L’été et l’automne 1783 ont été occupés par la rivalité entre les frères Montgolfier, relayés par Pilâtre de Rozier, et le duo de Charles et Robert. Perfectionnements techniques, parrainages officiels, dignité des êtres vivants, animaux puis humains, tout est bon pour attirer le public. Le jour même de l’automne, Rivarol rend compte de cette actualité dans le style qui est le sien, entre sérieux et ironie, information et badinage. Il publie, sous forme de brochure, une Lettre à M. le Président de ***, sur le globe aérostatique, sur les têtes parlantes, et sur l’état présent de l’opinion publique à Paris. On s’agite, on s’excite autour de toutes ces découvertes et manifestations qui prouvent que le monde change, que l’histoire ne cesse d’avancer. «Comment fixer ce tableau si mobile?», demande le journaliste. Comment fixer une langue, garder trace de ce qui s’évanouit avec la fuite du temps?
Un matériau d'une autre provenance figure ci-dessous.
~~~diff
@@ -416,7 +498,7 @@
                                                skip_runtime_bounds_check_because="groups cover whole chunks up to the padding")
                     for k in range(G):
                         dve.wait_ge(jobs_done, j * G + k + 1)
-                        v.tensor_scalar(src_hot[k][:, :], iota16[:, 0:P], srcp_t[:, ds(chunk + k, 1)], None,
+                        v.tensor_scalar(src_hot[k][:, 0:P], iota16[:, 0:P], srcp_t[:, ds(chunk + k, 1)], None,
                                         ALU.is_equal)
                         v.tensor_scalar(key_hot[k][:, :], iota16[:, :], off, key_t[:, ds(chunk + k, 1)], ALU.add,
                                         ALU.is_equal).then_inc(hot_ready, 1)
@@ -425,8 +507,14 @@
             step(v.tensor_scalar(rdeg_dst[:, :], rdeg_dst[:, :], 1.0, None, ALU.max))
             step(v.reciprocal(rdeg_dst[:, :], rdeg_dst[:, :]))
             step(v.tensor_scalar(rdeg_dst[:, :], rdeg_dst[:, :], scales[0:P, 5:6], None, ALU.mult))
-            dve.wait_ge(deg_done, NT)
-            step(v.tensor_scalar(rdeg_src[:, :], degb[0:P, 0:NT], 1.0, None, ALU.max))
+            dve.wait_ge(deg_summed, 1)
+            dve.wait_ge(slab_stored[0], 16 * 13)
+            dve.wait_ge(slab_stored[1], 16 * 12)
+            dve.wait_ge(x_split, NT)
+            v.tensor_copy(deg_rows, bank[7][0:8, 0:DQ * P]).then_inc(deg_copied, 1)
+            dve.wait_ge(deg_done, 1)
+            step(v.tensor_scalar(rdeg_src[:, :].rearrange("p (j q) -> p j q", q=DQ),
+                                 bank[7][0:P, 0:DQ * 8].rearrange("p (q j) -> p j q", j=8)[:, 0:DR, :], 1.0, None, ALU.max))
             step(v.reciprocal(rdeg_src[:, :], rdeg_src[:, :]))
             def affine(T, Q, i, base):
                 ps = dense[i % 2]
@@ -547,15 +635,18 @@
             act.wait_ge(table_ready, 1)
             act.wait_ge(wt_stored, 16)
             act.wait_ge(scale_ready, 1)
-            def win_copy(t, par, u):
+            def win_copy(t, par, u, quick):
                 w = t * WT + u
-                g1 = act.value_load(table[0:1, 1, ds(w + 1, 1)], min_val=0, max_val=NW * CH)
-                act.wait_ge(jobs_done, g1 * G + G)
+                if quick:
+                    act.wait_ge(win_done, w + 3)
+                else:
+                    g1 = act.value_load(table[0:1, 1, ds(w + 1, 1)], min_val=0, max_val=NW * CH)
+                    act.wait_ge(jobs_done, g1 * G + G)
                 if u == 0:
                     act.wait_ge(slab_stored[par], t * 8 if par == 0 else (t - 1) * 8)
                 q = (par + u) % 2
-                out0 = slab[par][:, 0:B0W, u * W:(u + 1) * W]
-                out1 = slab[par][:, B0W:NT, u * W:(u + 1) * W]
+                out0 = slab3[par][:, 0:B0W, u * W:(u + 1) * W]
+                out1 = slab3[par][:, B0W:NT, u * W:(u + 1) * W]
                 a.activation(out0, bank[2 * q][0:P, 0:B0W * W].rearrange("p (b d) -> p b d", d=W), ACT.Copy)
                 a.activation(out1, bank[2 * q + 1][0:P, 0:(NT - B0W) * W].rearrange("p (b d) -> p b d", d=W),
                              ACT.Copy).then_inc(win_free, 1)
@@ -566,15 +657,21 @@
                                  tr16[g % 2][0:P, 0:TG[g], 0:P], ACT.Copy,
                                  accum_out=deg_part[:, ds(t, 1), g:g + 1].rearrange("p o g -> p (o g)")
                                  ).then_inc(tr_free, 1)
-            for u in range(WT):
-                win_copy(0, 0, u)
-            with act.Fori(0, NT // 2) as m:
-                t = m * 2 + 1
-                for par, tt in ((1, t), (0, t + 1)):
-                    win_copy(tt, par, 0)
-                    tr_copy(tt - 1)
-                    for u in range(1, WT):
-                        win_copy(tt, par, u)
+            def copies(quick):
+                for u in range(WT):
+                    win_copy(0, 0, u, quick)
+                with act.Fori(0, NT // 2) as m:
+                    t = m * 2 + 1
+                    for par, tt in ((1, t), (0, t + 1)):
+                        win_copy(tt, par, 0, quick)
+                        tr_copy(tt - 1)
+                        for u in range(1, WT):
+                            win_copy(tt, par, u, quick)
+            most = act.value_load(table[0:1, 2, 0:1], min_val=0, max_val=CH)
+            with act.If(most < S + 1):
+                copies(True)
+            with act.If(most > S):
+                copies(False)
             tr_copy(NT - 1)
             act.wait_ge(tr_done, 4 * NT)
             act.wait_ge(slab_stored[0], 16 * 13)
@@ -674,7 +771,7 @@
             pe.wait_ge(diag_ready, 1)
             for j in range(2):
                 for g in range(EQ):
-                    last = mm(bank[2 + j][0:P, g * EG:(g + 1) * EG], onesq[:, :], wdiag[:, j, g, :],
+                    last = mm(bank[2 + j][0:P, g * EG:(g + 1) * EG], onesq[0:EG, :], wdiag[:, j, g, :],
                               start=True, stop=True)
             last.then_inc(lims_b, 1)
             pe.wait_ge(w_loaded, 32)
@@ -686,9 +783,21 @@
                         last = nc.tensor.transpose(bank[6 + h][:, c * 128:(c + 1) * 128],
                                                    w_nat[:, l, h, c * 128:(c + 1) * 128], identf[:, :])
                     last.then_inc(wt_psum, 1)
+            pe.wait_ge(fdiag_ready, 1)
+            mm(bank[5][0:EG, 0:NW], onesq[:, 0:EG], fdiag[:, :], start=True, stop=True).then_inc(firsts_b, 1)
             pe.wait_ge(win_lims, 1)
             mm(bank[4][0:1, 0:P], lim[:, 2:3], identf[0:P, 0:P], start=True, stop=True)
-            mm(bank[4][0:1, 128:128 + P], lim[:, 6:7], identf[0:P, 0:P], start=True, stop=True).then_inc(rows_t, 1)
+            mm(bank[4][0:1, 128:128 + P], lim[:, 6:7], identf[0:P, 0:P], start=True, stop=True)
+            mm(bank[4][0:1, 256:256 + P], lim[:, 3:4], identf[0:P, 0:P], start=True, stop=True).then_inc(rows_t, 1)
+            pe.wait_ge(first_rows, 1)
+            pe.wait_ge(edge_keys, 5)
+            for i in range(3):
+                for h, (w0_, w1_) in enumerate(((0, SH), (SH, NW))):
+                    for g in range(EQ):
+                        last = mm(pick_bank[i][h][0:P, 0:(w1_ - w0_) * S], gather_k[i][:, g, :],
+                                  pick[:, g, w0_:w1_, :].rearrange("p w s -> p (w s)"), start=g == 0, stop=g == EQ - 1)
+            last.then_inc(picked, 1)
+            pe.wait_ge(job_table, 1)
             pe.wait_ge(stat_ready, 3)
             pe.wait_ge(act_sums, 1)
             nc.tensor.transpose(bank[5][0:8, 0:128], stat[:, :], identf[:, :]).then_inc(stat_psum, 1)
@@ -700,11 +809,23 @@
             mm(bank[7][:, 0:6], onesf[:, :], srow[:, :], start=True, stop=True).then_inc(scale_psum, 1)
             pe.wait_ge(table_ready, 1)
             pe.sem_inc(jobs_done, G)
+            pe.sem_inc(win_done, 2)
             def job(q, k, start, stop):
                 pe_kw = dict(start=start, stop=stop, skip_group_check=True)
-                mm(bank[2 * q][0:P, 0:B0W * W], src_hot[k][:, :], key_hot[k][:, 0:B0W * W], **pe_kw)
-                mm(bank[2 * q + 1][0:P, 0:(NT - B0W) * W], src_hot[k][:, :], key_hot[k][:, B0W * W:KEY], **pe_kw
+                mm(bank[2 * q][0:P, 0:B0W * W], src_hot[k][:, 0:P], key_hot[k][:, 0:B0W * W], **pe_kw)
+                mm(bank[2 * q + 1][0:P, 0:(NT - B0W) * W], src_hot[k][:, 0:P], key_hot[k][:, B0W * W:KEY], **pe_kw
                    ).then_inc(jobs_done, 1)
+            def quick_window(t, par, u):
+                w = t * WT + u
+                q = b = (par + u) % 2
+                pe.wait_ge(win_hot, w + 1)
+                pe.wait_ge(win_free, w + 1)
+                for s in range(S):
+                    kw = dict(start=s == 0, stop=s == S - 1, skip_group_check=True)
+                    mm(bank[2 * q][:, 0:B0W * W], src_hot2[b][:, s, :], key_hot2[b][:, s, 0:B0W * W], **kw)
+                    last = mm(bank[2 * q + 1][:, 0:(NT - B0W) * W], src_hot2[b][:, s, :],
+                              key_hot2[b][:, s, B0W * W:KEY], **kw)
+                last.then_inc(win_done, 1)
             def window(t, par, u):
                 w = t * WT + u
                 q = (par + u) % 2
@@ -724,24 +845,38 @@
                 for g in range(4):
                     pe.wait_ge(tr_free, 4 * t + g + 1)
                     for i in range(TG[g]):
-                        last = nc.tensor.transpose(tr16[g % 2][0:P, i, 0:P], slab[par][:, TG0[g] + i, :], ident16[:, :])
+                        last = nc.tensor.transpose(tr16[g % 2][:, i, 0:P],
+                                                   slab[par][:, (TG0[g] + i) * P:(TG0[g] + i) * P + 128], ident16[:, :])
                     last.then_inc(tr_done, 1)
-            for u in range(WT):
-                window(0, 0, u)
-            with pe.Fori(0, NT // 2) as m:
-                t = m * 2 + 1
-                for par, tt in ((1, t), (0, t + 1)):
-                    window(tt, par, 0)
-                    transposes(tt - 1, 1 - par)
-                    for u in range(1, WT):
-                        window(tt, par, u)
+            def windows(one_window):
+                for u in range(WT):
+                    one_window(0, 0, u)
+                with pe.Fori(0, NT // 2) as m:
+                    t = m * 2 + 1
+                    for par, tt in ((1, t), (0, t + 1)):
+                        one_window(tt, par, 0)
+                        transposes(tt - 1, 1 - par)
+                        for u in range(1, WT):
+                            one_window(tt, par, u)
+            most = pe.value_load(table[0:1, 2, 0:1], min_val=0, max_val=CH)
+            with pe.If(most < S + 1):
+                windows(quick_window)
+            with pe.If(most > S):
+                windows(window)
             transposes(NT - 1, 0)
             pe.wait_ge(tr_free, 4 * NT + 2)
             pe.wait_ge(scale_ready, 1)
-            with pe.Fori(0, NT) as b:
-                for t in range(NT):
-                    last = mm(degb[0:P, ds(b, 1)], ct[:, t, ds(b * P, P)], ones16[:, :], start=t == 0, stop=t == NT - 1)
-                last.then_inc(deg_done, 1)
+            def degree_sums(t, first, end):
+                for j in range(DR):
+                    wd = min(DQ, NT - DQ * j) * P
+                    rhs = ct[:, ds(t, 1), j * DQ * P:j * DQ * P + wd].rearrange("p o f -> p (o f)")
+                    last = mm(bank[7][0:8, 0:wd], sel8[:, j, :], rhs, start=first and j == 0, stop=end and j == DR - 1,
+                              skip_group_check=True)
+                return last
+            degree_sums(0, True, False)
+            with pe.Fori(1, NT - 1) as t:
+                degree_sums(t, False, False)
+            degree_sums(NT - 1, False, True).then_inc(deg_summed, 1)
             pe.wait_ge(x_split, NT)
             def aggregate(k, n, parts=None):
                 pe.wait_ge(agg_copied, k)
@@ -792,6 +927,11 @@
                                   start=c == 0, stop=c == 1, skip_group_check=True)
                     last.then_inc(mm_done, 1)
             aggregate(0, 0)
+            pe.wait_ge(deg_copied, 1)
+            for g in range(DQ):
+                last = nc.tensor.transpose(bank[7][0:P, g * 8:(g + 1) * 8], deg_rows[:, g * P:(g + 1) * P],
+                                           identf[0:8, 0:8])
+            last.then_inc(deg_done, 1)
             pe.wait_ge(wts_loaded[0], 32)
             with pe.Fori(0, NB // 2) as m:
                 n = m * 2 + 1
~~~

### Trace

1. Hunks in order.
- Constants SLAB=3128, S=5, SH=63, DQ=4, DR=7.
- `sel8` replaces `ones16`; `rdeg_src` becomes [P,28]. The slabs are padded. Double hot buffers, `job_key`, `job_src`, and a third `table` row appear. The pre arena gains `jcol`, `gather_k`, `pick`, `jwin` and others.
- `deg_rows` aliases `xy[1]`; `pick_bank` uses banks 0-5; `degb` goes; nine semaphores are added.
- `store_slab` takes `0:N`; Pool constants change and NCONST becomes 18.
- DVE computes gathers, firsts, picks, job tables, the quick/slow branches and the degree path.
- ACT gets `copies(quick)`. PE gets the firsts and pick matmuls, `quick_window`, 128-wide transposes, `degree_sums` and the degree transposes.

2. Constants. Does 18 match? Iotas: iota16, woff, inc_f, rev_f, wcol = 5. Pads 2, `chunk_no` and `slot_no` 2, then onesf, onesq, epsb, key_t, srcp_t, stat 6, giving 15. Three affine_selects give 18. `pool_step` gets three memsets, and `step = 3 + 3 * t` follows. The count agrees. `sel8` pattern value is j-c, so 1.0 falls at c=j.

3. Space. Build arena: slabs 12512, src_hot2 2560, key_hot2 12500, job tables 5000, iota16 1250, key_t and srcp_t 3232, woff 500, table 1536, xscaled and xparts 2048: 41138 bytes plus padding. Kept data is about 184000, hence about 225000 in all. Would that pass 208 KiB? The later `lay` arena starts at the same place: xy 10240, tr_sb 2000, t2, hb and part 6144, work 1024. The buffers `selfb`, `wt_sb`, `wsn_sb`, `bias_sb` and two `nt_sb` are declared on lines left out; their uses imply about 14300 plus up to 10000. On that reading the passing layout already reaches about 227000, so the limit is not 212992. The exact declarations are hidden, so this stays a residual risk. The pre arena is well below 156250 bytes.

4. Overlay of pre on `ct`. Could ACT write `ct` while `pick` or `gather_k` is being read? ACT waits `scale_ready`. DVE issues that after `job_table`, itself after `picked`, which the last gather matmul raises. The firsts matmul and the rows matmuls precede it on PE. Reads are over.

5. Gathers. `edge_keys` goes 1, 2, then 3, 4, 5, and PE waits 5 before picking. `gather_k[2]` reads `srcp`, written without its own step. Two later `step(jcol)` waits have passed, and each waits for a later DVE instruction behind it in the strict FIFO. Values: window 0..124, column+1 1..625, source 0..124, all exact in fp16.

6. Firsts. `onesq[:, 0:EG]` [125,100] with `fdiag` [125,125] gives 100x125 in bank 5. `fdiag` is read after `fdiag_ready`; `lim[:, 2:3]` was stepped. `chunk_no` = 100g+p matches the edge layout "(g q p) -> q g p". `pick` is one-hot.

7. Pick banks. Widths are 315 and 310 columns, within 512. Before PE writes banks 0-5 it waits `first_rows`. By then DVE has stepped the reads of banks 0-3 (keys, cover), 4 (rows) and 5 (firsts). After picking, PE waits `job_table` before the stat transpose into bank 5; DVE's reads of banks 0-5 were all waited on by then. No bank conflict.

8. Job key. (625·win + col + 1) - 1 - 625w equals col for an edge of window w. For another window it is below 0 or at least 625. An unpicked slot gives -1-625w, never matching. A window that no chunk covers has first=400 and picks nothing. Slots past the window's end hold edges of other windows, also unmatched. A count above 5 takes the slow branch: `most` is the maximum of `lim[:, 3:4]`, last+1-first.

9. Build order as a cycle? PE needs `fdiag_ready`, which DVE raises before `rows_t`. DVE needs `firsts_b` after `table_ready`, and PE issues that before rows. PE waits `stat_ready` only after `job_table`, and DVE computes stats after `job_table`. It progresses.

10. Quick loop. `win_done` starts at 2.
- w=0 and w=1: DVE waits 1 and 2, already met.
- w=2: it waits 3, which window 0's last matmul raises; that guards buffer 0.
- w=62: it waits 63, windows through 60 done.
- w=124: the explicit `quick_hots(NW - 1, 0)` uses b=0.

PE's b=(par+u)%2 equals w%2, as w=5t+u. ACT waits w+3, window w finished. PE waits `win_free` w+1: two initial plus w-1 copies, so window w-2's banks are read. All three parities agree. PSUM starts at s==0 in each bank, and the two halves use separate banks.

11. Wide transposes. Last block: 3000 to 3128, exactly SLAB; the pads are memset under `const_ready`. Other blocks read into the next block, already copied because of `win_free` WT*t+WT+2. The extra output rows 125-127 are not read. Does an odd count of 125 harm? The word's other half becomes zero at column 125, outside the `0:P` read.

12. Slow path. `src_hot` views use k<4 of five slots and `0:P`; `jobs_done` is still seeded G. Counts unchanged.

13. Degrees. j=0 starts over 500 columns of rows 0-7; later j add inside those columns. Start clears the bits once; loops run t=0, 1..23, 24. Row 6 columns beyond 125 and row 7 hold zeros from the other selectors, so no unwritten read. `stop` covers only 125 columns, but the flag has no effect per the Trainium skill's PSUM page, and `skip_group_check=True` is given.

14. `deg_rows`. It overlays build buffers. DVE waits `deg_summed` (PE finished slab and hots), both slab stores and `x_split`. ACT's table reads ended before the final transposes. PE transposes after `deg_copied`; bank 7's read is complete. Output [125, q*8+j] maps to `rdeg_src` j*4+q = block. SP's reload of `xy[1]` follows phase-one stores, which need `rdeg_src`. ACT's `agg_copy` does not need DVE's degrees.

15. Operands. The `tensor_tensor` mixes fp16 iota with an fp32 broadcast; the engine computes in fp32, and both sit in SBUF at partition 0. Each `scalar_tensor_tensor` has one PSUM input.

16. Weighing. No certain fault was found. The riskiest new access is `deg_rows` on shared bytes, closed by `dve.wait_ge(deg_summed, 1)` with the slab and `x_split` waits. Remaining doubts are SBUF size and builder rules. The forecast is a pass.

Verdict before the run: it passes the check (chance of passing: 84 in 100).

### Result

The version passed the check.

Tout au long de sa brochure, Rivarol parvient à garder le double discours du progrès scientifique et technique et la crainte d’une perte de références. Les découvertes scientifiques se traduisent en prouesses techniques. L’humanité s’arrache à la fatalité de la pesanteur, de même qu’elle parvient à maîtriser la foudre. On peut envisager dès lors une navigation aérienne et, pourquoi pas, un voyage jusqu’à la lune. Le progrès entraîne le progrès: les ballons deviennent des lieux d’observation et d’expérimentation privilégiés.
Les réactions à l’événement balaient le prisme des émotions: «c’était de la joie, c’était de la surprise; ensuite de l’admiration, de la stupeur, et enfin de la crainte». L’élan euphorique est balancé par des craintes ou des inquiétudes, car les hommes détournent tous les progrès en risques accrus. Les optimistes se réjouissent d’une innovation décisive dans la maîtrise de l’espace, les pessimistes se lamentent sur une source nouvelle de calamités. Les catégories mêmes d’optimiste et de pessimiste, entre la typologie traditionnelle des caractères et la prise de position politique, datent de ces années, à la veille de la Révolution française. Ils appréhendent le réel comme malléable et modifiable par l’humanité ou bien comme immuable, intangible.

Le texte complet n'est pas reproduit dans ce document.